The arrow swept monotonously and found nothing.

At dawn they started out for where they had left Luis and their boat. It was a two-hour journey, much of it downhill. The last stretch was accompanied by the quiet sounds of the trunk river, which had delivered them to the jungle in the first place. At last Wareagle led the way down the first path that looked familiar. It was all McCracken could do to restrain himself from bursting out of the jungle in glee. Everything considered, it wouldn’t bother him terribly if he never saw the Amazon Basin again.

Up ahead, Wareagle had stopped on the trunk river’s bank, shoulders stiffening in familiar fashion.

“Son of a bitch,” Blaine muttered when his eyes followed Johnny’s toward the water.

The boat was missing. Luis was gone.

“Looks like I didn’t give the bastard enough whiskey.”

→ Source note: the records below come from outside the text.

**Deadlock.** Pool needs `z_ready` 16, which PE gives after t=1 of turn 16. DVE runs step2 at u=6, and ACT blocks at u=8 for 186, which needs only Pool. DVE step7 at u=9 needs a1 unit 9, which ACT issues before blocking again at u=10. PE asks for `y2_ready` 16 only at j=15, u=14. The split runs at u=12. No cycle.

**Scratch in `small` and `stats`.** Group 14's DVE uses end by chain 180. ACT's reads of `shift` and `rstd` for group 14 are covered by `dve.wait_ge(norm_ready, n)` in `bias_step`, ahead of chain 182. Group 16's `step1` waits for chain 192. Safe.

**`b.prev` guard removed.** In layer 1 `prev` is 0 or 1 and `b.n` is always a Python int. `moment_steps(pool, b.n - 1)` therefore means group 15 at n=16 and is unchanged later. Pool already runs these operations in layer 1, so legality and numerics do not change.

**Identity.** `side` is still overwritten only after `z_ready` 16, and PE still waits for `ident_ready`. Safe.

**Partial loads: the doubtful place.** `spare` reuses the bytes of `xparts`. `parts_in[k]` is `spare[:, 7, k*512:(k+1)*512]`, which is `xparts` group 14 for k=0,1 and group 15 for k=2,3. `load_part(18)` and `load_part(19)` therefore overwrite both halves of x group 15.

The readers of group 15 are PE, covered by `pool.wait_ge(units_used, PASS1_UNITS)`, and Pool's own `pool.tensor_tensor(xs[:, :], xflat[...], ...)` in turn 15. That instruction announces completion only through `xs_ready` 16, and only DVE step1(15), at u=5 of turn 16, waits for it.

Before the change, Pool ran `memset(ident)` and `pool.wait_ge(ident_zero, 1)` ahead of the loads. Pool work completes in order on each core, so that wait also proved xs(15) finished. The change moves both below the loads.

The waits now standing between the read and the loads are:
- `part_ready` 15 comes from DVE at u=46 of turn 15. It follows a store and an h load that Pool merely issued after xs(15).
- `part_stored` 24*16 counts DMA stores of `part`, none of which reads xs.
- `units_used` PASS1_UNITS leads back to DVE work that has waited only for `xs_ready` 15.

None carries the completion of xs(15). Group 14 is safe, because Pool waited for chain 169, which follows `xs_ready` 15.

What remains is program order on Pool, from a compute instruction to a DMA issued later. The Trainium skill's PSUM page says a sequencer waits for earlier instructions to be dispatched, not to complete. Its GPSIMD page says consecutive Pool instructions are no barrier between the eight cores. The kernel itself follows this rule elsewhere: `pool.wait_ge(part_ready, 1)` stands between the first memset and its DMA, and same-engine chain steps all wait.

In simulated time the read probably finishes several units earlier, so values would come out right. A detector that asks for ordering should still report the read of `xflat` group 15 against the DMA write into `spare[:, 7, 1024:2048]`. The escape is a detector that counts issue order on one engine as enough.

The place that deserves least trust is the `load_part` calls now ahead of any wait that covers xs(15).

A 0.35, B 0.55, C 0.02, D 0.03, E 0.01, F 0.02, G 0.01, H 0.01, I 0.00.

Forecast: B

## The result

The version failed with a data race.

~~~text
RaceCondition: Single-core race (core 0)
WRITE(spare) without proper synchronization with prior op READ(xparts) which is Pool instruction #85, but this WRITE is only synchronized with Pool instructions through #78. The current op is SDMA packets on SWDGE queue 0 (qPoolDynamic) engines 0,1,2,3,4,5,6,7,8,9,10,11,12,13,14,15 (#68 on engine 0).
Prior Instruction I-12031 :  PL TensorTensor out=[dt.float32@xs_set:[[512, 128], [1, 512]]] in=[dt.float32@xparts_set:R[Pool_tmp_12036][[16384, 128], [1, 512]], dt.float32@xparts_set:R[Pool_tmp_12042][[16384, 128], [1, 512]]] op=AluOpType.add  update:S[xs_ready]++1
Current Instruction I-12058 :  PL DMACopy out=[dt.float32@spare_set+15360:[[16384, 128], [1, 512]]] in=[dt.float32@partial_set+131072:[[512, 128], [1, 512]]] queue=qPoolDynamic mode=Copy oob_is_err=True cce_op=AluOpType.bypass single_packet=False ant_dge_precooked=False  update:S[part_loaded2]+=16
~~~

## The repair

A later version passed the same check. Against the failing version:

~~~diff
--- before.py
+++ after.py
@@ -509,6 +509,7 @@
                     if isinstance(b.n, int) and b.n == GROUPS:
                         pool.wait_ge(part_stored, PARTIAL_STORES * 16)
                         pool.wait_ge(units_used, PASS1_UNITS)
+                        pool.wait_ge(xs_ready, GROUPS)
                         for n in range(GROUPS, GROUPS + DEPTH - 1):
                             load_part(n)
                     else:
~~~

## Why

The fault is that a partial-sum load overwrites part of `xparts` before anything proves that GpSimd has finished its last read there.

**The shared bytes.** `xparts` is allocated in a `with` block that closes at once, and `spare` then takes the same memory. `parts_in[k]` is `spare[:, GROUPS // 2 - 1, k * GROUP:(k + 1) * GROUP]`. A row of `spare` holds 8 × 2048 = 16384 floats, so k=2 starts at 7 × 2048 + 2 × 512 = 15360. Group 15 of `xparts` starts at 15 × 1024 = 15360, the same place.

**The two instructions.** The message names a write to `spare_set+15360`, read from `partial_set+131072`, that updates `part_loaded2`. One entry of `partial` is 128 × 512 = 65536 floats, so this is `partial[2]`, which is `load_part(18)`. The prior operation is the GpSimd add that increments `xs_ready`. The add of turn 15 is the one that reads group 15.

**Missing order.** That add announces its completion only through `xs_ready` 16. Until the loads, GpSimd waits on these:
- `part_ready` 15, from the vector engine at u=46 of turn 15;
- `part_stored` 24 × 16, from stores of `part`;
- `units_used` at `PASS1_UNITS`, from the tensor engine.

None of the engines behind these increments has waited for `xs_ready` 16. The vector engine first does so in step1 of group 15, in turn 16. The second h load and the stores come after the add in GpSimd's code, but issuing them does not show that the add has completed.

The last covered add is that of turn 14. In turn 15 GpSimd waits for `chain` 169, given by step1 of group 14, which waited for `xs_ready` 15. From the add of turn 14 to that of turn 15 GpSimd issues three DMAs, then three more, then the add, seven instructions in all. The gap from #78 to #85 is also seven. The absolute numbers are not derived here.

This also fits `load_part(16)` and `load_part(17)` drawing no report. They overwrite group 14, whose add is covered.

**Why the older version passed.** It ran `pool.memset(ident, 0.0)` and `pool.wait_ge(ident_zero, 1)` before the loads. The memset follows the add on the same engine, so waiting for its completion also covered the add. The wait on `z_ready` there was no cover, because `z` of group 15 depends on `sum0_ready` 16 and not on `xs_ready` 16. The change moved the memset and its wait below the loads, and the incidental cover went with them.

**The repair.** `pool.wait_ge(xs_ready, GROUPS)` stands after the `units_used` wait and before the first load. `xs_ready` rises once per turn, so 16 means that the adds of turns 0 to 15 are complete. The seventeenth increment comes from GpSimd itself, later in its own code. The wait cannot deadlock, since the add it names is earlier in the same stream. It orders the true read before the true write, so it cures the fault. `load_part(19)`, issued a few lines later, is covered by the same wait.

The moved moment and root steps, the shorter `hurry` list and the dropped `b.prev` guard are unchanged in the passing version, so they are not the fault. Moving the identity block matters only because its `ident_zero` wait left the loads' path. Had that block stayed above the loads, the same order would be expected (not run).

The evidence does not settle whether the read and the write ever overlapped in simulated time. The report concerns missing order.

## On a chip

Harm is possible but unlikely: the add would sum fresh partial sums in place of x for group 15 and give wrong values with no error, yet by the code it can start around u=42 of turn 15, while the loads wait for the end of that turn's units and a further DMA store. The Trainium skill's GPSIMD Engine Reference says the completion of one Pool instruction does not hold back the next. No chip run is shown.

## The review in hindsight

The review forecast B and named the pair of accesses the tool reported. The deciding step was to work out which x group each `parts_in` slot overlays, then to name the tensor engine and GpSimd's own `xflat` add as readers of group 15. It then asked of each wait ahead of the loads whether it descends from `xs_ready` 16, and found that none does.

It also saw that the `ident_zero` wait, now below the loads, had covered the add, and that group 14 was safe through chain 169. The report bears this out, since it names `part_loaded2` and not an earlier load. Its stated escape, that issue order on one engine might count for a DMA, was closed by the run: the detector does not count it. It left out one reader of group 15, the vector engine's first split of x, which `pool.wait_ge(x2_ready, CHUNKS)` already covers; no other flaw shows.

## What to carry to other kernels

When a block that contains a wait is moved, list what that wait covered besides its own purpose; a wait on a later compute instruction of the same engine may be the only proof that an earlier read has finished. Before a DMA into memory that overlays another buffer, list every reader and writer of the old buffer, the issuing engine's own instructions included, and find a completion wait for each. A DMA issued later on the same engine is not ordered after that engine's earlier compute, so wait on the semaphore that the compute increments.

“No, Blainey,” said Wareagle.

And that was when McCracken realized Johnny was looking upward to the right, toward a shape swaying in the breeze. Luis, more accurately what remained of him, had been hung from a tree branch twenty feet off the ground. His eyes bulged, and his tongue protruded grotesquely. Hanging had not been the worst that had happened to him.

His hands and feet had been sliced off. The blood that had dropped from the stumps had pooled in the brush and leaves, scarlet red against dark green.

Blaine and Johnny barely had time to glance at each other before the pair of Blackhawk helicopters swooped down over the river and hovered with machine guns clearly leveled at them.

“Raise your hands in the air and hold your positions!” a voice blared over a loudspeaker. “Repeat: Raise your hands in the air and stay where you are!”

McCracken found himself doing just as he was told, though his gaze was fixed on the course of the empty river. The descending Blackhawk pushed its stiff back wind into him, and he closed his eyes against the sudden onslaught of debris. He couldn’t see anything now, but there was nothing to see. Their boat was long gone by now, and the blackest part of this heart of darkness was surely on board.